== DATA IN THIS EXERCISE ==

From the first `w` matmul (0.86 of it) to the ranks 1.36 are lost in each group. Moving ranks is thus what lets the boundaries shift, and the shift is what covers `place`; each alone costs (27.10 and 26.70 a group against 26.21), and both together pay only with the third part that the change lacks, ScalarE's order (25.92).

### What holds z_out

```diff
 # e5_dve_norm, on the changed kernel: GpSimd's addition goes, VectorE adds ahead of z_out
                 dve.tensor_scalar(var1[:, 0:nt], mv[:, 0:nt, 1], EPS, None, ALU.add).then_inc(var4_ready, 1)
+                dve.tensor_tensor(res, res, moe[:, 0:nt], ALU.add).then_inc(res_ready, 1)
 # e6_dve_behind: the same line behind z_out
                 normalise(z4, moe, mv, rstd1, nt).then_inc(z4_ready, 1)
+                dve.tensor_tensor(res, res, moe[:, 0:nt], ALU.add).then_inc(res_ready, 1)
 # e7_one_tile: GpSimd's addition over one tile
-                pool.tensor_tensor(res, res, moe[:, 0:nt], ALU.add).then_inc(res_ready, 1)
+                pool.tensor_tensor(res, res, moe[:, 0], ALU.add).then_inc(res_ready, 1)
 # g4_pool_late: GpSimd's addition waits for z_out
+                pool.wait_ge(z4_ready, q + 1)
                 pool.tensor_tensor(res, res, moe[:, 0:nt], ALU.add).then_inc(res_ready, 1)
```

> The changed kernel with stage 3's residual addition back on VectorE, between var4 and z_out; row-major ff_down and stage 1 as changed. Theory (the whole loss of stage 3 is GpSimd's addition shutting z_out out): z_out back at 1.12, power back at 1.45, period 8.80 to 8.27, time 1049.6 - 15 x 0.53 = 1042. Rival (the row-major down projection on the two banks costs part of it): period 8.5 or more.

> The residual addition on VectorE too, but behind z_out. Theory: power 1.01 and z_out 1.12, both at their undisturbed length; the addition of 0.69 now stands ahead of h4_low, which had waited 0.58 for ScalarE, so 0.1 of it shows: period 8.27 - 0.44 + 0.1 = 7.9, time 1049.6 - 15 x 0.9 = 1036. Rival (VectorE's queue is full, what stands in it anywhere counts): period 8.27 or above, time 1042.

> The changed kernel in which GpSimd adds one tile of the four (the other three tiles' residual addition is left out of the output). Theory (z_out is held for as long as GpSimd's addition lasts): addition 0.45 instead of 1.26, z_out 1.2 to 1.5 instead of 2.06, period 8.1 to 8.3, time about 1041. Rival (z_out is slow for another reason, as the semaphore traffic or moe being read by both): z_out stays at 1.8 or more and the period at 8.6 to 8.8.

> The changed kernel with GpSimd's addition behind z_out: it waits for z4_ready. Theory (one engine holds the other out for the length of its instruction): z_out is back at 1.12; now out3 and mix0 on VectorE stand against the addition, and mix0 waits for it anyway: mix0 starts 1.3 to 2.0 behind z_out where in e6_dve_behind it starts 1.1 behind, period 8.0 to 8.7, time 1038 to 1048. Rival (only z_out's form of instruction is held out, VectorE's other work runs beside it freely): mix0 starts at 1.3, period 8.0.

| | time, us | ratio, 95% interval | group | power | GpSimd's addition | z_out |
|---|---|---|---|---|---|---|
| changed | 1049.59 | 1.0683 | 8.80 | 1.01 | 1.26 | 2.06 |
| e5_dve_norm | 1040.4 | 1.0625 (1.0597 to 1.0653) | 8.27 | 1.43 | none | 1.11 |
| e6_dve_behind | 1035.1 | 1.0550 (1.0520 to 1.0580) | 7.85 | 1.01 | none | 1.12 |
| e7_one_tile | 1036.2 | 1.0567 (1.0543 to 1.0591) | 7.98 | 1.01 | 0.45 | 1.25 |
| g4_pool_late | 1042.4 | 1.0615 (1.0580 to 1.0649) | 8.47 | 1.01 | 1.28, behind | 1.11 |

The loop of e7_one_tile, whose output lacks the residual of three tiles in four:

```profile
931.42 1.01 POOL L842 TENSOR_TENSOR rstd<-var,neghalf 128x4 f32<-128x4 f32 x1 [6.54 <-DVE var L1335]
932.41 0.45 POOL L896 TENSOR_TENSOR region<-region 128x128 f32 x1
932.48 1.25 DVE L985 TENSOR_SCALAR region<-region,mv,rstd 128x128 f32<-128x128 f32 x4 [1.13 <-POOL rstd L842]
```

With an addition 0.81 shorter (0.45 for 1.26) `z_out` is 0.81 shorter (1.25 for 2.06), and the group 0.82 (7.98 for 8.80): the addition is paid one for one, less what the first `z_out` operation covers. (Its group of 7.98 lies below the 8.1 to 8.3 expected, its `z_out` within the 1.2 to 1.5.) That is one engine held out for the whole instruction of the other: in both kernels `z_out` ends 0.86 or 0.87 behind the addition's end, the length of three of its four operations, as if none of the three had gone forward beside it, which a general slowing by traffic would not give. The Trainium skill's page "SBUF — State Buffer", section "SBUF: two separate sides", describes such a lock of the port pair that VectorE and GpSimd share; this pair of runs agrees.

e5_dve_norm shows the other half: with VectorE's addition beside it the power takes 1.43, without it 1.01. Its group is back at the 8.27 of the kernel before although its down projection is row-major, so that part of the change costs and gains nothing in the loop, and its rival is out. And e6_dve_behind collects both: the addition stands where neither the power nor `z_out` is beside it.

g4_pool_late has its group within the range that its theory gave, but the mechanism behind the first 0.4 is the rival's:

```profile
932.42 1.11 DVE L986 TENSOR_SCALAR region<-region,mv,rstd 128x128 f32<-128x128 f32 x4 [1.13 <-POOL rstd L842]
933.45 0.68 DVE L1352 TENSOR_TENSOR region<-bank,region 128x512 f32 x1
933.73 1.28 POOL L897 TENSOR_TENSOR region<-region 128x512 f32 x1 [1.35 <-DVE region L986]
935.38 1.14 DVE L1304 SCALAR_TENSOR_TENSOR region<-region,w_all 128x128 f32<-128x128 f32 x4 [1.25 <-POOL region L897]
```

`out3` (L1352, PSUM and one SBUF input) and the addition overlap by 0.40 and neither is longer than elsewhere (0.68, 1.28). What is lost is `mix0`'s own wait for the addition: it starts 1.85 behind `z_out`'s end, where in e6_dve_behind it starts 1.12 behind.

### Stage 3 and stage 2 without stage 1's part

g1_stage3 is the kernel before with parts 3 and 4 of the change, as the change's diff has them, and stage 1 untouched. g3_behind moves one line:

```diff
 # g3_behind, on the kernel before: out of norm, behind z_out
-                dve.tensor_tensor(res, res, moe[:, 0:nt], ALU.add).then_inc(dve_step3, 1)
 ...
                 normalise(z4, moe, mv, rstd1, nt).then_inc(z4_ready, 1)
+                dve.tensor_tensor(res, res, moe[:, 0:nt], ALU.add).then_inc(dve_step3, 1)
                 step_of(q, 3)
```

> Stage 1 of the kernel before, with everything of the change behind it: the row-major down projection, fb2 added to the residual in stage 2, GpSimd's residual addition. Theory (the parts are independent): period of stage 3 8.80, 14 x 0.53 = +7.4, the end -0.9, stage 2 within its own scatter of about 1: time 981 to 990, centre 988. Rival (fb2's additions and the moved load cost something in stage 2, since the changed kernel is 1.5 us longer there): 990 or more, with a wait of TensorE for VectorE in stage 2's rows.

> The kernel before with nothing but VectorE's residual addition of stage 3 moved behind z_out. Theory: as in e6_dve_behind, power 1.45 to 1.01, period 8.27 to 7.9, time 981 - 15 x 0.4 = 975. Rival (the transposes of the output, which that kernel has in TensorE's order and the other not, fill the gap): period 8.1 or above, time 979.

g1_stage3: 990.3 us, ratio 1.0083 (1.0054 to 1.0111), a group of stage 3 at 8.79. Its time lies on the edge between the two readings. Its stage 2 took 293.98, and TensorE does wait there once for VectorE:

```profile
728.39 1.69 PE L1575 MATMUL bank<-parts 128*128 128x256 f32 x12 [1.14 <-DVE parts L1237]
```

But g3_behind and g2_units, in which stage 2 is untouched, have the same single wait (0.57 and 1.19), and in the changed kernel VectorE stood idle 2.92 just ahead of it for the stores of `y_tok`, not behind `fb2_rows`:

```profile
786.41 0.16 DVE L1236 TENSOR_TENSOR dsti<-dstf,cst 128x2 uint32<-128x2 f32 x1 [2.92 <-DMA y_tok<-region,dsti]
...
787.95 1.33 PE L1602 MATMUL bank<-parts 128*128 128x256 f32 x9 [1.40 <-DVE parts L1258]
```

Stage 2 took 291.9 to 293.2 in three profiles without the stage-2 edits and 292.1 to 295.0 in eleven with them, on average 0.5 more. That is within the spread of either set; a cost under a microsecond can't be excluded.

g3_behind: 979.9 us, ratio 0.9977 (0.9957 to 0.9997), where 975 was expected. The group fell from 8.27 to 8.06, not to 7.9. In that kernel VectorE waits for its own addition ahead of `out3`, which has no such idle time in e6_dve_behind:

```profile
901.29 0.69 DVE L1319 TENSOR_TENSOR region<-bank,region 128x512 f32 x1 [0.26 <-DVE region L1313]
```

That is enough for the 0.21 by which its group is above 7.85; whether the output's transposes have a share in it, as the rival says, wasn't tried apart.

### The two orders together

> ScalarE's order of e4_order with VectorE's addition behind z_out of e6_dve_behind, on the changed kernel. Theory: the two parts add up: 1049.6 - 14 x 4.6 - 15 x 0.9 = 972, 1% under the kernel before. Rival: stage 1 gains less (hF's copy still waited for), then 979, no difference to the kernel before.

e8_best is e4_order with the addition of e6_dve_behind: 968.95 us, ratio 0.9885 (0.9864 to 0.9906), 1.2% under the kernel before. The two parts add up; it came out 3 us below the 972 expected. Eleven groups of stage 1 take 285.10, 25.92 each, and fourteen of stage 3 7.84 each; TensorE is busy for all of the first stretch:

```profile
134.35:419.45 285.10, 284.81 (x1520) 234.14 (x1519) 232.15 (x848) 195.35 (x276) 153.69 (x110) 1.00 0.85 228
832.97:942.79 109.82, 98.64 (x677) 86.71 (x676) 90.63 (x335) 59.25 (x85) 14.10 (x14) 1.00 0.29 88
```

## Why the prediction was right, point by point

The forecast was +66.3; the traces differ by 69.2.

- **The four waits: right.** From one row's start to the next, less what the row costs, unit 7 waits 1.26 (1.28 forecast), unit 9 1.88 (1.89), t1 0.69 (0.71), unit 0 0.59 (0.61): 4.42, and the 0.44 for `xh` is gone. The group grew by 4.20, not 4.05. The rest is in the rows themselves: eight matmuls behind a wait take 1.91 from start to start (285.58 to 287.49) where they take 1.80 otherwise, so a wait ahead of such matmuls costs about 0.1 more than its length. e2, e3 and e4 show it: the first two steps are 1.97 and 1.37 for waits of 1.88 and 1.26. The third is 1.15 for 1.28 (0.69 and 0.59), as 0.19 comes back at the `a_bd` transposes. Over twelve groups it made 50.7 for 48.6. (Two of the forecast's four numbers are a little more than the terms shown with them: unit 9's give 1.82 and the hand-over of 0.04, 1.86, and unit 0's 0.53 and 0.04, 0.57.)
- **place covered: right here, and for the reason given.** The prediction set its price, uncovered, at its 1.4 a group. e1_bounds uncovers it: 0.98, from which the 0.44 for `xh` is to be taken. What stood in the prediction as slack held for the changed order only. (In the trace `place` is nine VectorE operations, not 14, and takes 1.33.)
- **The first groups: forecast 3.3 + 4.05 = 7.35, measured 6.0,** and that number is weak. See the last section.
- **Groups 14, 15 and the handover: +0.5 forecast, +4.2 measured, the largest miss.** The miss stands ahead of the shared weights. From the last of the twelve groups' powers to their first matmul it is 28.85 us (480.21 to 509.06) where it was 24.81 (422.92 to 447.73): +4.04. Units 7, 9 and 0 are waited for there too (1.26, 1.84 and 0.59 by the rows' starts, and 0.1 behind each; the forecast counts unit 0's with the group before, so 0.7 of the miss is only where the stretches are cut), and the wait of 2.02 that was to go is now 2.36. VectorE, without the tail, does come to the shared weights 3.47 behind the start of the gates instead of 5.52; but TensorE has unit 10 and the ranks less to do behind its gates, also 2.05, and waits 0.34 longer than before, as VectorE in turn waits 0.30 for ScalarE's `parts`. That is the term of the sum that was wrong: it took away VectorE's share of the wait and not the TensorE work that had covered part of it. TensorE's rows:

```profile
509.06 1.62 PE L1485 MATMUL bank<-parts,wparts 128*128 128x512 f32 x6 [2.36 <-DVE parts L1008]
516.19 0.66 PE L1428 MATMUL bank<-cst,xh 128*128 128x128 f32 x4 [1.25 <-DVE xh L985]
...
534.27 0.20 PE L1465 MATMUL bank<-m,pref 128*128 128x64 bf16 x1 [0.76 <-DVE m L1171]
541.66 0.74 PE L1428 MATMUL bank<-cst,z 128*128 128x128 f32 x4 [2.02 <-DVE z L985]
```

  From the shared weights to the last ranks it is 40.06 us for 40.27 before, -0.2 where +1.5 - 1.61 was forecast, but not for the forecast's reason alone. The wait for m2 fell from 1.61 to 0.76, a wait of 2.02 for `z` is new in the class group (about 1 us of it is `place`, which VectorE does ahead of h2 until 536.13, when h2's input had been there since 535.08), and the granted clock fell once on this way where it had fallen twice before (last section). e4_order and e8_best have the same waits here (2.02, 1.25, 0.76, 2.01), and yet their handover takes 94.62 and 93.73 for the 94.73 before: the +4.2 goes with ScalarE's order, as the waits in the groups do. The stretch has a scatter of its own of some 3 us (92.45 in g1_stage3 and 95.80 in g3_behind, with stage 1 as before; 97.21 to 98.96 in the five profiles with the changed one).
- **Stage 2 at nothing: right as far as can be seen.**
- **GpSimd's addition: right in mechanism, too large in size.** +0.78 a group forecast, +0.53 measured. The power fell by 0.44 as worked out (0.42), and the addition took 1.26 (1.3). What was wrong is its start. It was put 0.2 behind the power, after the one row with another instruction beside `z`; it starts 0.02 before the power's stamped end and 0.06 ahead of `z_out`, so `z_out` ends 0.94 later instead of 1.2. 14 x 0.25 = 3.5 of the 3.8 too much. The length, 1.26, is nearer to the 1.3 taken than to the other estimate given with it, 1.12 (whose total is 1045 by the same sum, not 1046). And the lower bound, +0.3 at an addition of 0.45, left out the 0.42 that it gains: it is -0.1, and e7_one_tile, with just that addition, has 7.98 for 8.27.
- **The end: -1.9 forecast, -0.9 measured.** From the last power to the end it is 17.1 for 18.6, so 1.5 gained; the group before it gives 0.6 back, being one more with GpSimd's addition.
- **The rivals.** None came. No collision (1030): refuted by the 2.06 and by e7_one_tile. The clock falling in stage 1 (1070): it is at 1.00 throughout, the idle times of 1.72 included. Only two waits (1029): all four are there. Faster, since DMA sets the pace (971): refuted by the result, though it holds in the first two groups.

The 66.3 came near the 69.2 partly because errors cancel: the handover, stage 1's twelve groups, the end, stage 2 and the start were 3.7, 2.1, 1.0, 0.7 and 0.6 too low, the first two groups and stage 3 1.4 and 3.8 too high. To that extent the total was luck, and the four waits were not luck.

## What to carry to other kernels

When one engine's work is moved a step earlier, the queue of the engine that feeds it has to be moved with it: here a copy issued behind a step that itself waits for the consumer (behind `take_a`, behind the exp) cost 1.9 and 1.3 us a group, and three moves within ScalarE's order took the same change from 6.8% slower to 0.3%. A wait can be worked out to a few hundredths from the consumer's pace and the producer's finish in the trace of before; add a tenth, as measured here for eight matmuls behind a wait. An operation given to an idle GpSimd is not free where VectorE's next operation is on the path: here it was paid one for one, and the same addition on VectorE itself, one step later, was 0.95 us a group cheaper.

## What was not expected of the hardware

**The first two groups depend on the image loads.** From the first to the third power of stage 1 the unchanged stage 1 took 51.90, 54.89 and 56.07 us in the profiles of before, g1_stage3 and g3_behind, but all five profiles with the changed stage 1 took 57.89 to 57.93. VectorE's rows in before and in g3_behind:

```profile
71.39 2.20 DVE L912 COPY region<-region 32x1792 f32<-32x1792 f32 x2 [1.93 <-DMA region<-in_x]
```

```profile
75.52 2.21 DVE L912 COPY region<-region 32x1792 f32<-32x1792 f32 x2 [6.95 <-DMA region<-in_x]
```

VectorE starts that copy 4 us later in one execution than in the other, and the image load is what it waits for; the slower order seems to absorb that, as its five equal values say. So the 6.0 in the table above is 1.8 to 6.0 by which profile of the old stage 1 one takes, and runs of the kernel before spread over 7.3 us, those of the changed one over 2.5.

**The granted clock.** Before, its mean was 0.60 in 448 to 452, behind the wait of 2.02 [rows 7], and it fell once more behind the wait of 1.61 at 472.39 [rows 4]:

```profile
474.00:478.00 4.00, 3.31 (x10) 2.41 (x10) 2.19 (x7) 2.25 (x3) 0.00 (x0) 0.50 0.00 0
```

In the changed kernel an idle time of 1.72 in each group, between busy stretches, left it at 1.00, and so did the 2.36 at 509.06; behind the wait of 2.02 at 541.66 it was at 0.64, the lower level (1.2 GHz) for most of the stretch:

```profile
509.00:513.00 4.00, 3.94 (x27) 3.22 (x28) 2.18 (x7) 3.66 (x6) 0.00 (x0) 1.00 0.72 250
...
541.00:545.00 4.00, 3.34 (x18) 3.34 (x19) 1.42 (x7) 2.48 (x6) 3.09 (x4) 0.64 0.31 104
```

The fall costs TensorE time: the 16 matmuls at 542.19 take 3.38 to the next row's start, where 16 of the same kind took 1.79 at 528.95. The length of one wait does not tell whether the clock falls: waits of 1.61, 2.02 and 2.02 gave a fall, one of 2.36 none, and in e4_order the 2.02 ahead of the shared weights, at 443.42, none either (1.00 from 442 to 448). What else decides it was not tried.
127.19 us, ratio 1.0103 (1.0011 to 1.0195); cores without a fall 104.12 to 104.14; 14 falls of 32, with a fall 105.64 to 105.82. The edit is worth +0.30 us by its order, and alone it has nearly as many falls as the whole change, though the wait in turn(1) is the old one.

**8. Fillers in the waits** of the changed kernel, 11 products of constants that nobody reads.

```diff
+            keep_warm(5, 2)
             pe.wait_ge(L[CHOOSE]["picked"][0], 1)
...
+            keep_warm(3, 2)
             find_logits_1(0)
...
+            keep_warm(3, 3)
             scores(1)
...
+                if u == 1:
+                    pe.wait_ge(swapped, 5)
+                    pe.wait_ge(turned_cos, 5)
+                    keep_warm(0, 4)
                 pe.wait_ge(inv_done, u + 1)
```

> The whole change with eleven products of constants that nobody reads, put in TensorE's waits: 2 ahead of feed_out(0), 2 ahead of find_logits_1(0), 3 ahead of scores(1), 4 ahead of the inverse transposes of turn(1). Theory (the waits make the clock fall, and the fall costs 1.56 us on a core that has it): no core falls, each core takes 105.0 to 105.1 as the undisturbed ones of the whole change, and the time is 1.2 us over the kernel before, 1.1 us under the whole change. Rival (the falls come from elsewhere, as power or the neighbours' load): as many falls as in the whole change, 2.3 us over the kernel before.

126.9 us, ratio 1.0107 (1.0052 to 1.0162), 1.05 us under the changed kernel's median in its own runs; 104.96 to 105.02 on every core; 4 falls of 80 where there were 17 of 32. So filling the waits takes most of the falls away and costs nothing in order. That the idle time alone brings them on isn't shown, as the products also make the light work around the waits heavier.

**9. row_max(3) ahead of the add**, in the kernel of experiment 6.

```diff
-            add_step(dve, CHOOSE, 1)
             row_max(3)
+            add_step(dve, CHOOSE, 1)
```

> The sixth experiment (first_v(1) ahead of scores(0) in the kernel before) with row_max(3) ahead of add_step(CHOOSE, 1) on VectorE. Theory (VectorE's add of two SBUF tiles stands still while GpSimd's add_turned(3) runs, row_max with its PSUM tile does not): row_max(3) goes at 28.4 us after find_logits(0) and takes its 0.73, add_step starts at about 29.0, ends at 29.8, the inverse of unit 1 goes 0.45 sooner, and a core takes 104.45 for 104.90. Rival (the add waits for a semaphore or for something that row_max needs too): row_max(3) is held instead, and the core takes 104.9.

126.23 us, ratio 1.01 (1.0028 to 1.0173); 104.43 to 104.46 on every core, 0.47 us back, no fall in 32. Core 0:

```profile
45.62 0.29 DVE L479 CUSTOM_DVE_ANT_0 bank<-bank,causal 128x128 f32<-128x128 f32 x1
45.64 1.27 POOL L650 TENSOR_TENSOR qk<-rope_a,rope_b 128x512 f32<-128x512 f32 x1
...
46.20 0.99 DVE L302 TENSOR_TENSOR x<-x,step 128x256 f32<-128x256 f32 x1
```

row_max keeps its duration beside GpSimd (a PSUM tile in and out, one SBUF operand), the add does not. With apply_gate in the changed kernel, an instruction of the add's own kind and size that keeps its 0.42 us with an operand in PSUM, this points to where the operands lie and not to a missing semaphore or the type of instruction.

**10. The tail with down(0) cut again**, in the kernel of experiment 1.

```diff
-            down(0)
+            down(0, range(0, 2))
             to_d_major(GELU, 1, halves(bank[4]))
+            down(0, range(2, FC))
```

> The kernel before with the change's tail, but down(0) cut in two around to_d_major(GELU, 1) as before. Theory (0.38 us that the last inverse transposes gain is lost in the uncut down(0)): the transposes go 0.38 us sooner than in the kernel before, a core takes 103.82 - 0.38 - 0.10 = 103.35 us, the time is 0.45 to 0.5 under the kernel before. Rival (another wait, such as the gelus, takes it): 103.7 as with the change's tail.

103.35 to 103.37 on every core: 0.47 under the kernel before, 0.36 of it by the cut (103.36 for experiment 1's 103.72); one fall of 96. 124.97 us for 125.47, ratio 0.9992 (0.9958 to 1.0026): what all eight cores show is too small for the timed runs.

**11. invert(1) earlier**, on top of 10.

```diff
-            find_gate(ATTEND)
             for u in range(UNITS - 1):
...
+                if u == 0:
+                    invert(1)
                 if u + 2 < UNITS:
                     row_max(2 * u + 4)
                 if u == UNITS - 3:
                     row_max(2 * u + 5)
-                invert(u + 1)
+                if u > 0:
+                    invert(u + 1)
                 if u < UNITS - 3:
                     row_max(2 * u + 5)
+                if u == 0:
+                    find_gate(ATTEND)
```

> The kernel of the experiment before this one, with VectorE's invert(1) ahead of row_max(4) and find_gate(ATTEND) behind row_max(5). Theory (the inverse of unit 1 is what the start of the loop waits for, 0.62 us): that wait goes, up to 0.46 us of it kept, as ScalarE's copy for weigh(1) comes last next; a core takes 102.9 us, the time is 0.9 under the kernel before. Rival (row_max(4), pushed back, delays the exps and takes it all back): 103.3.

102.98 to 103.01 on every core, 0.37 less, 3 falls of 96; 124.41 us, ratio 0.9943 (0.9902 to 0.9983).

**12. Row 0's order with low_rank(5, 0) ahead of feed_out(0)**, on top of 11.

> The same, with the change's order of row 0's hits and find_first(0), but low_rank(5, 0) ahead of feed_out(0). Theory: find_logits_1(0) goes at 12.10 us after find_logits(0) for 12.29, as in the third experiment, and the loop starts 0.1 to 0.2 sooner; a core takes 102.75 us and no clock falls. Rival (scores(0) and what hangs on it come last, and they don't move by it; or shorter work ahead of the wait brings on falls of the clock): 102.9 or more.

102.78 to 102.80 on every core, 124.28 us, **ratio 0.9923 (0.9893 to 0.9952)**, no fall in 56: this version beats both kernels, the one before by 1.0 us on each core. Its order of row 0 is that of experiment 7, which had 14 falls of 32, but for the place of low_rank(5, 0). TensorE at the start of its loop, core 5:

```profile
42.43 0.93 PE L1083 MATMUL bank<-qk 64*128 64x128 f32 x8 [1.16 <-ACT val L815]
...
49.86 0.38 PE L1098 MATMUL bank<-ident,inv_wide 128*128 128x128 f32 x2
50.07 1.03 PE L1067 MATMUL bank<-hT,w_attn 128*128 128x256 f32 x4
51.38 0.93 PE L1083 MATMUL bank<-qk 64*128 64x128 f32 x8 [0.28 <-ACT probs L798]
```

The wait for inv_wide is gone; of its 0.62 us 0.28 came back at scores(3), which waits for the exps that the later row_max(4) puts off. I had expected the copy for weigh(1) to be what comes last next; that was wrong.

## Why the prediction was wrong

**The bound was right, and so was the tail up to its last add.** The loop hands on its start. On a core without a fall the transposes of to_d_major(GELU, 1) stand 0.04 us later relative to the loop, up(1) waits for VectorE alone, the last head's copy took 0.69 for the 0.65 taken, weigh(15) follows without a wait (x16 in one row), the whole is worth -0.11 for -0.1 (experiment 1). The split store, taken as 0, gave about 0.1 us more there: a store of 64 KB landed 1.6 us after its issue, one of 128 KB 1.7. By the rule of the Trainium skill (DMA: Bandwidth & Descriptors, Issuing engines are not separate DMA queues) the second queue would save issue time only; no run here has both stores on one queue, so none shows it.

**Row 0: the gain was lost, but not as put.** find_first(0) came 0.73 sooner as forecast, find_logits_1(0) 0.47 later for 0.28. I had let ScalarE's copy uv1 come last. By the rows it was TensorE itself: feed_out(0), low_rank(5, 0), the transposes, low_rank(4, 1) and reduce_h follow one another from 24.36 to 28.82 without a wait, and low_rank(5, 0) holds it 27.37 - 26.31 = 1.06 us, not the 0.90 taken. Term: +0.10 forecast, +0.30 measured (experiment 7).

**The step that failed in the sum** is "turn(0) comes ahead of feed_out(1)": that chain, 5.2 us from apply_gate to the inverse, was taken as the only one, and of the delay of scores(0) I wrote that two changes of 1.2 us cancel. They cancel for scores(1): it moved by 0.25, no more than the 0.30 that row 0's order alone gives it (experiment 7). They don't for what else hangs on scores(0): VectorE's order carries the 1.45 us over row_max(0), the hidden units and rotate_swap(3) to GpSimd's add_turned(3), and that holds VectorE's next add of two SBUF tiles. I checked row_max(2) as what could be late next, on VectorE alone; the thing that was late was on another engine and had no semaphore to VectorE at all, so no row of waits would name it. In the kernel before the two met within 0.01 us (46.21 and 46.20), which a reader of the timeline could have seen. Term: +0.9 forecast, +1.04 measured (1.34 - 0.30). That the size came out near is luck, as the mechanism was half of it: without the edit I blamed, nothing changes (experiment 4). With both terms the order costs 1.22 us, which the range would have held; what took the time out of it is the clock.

===

PROBLEM DESCRIPTION. Using the records above, restate word for word the lines from the one with "102.9 or more." through the one with "## Why the prediction was wrong", both included.

ANSWER TO THE EXERCISE.
> The same, with the change's order of row 0's hits and find_first(0), but low_rank(5, 0) ahead of feed_out(0). Theory: find_logits_1(0) goes at 12.10 us after find_logits(0) for 12.29, as in the third experiment, and the loop starts 0.1 to 0.2 sooner; a core takes 102.75 us and no clock falls. Rival (scores(0) and what hangs on it come last, and they don't move by it; or shorter work ahead of the wait brings on falls of the clock): 102.9 or more.

102.78 to 102.80 on every core, 124.28 us, **ratio 0.9923 (0.9893 to 0.9952)**, no fall in 56: this version beats both kernels, the one before by 1.0 us on each core. Its order of row 0 is that of experiment 7, which had 14 falls of 32, but for the place of low_rank(5, 0). TensorE at the start of its loop, core 5:

```profile
42.43 0.93 PE L1083 MATMUL bank<-qk 64*128 64x128 f32 x8 [1.16 <-ACT val L815]
...
49.86 0.38 PE L1098 MATMUL bank<-ident,inv_wide 128*128 128x128 f32 x2
50.07 1.03 PE L1067 MATMUL bank<-hT,w_attn 128*128 128x256 f32 x4
51.38 0.93 PE L1083 MATMUL bank<-qk 64*128 64x128 f32 x8 [0.28 <-ACT probs L798]
```

The wait for inv_wide is gone; of its 0.62 us 0.28 came back at scores(3), which waits for the exps that the later row_max(4) puts off. I had expected the copy for weigh(1) to be what comes last next; that was wrong.

## Why the prediction was wrong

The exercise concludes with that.